La guerra mediatica di Pechino contro le proteste di Hong Kong
di Paul Wang

Ambasciatori cinesi di 70 Stati nel mondo hanno pubblicato articoli difendendo la politica di Pechino e mettendo in guardia i Paesi stranieri dall’intervenire nei fatti di Hong Kong. Dopo la censura, centinaia di account sui social per contrastare e distruggere il movimento anti-estradizione e democratico. I media di Stato forgiano fake news. L’appoggio di personaggi dello spettacolo.


Hong Kong (AsiaNews) - Un articolo apparso oggi sul Global Times - tabloid quasi ufficiale, legato al Quotidiano del popolo - accusa i media occidentali di promuovere una “rivoluzione colorata” ad Hong Kong. Per “rivoluzione colorata” si intendono le rivolte di popolo che hanno avuto luogo nei Paesi dell’Est Europa, che hanno portato alla caduta dell’Urss, o quelle legate alla “primavera araba”, che hanno causato la caduta di diversi regimi medio-orientali.

L’autore dell’articolo, Shen Yi, direttore del Centro per la governance del cyberspazio all’università Fudan (Shanghai), accusa i media occidentali di parzialità, mostrando gli eventi di Hong Kong come “un movimento non violento e di resistenza per la lotta democratica”, mentre invece, quanto succede sono solo “rivolte di strada”, sostenute da governi stranieri per i loro “interessi nazionali”.

Quello di Shen Yi è solo uno degli articoli che la macchina pubblicitaria del Partito comunista cinese ha messo in atto per contrastare l’informazione proveniente da Hong Kong e influenzare l’opinione pubblica internazionale.

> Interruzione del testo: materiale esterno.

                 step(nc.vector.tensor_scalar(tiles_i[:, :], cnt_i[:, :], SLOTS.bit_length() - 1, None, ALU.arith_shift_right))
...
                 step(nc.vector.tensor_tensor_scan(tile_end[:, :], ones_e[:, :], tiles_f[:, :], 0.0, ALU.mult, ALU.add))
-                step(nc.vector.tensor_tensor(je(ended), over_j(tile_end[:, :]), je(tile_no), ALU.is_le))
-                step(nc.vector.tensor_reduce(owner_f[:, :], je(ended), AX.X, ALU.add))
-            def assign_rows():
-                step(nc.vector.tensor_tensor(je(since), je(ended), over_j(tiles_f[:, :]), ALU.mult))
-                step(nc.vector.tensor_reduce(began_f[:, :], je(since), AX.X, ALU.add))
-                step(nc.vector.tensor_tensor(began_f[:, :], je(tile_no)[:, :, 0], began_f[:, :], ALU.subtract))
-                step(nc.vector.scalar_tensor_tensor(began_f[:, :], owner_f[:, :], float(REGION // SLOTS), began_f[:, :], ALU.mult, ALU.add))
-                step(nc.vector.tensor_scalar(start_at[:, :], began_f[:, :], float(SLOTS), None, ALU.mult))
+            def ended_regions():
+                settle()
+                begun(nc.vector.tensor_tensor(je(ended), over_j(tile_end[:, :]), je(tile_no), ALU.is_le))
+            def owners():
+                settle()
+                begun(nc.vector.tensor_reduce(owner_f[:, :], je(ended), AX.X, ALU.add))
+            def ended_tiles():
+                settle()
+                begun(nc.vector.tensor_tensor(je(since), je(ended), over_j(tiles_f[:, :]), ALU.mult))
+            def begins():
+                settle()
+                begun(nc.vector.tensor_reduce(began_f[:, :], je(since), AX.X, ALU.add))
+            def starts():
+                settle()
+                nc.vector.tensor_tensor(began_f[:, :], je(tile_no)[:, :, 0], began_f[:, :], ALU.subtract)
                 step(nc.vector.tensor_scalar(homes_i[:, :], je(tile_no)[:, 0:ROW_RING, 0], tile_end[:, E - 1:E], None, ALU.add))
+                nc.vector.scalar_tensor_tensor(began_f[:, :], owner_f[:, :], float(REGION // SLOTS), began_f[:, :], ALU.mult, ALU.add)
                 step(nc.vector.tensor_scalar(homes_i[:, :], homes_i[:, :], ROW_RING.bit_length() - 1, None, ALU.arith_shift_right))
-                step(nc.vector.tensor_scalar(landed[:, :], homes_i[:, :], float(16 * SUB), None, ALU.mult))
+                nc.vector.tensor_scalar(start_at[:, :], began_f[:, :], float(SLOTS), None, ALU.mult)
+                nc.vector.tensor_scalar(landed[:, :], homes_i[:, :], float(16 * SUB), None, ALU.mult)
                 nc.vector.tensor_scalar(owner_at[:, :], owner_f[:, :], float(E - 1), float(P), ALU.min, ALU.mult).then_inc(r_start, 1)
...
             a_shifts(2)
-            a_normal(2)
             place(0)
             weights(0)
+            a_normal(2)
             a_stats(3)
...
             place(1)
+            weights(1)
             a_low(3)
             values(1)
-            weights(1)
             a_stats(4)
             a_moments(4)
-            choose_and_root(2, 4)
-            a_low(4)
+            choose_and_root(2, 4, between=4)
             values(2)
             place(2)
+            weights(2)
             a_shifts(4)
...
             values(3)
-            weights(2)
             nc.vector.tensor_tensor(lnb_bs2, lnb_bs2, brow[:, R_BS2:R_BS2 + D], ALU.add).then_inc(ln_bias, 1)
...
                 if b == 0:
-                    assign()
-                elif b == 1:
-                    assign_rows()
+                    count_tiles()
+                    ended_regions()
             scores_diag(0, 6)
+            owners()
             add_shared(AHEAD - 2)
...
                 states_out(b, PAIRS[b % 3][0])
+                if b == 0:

Le manifestazioni ad Hong Kong sono cominciate in giugno. In un primo tempo i media cinesi hanno taciuto e censurato le notizie. Ma dopo che il capo dell’esecutivo Carrie Lam ha dichiarato che avrebbe “seppellito” la legge sull’estradizione, in Cina è cominciata la guerra mediatica. Anzitutto, molti ambasciatori in più di 70 Paesi del mondo hanno scritto articoli sui giornali per rivendicare come “affare interno della Cina” gli eventi di Hong Kong e mettere in guardia l’occidente dall’innescare una nuova “rivoluzione colorata”.

Poi è cominciata la guerra sui social. Sebbene Facebook, Twitter, Instagram siano censurate in Cina, nella seconda metà di giugno sono apparsi centinaia di account che intervenivano con foto e giudizi su quanto succedeva ad Hong Kong, bollando i giovani delle manifestazioni come “violenti rivoltosi”, “scarafaggi”, “merda di topo”; esaltando la polizia e il loro servizio nel mantenere l’ordine. Nessuna parola sulle richieste di democrazia, o sull’uso eccessivo della forza da parte dei poliziotti.

Facebook, Twitter e Youtube hanno dovuto rimuovere molti account perché con evidenza legati al governo cinese.

Sono poi giunti i media di Stato, che hanno anche creato delle fake news: una manifestazione di genitori di Hong Kong che difendevano i loro figli dalle accuse di rivolte (v. foto), è stata presentata come una dimostrazione contro i “rivoltosi”; le violenze dei teppisti e mafiosi a Yuen Long contro i giovani manifestanti presentati come una reazione spontanea della popolazione ai soprusi e alle violenze dei dimostranti.

I media statali hanno continuato a mantenere alto il patriottismo, sostenendo che i movimenti di massa sono manipolati e guidati da potenze straniere (prima fra tutte gli Usa), e che i “rivoltosi” vogliono distruggere il benessere di Hong Kong, basato sul principio “un Paese, due sistemi”. I giovani sostengono proprio il contrario: la Cina sta distruggendo tale principio, facendo annegare Hong Kong nella dittatura cinese.

Un ulteriore sostegno alla Cina è venuto da alcune personalità dello spettacolo: l’attrice Liu Yifei, che impersona Mulan nel film della Disney di imminente uscita, sperando di fare successo in Cina, ha postato messaggi inneggianti alla polizia di Hong Kong. Per questo i giovani hanno deciso di boicottare il suo film. Anche il famoso attore Jackie Chan ha voluto testimoniare a Pechino il suo patriottismo, postando la frase (suggerita dalla televisione di Stato) “Sono un guardiano della bandiera a cinque stelle”, dopo che ad Hong Kong, alcuni giovani avevano gettato la bandiera cinese nel Victoria Harbour.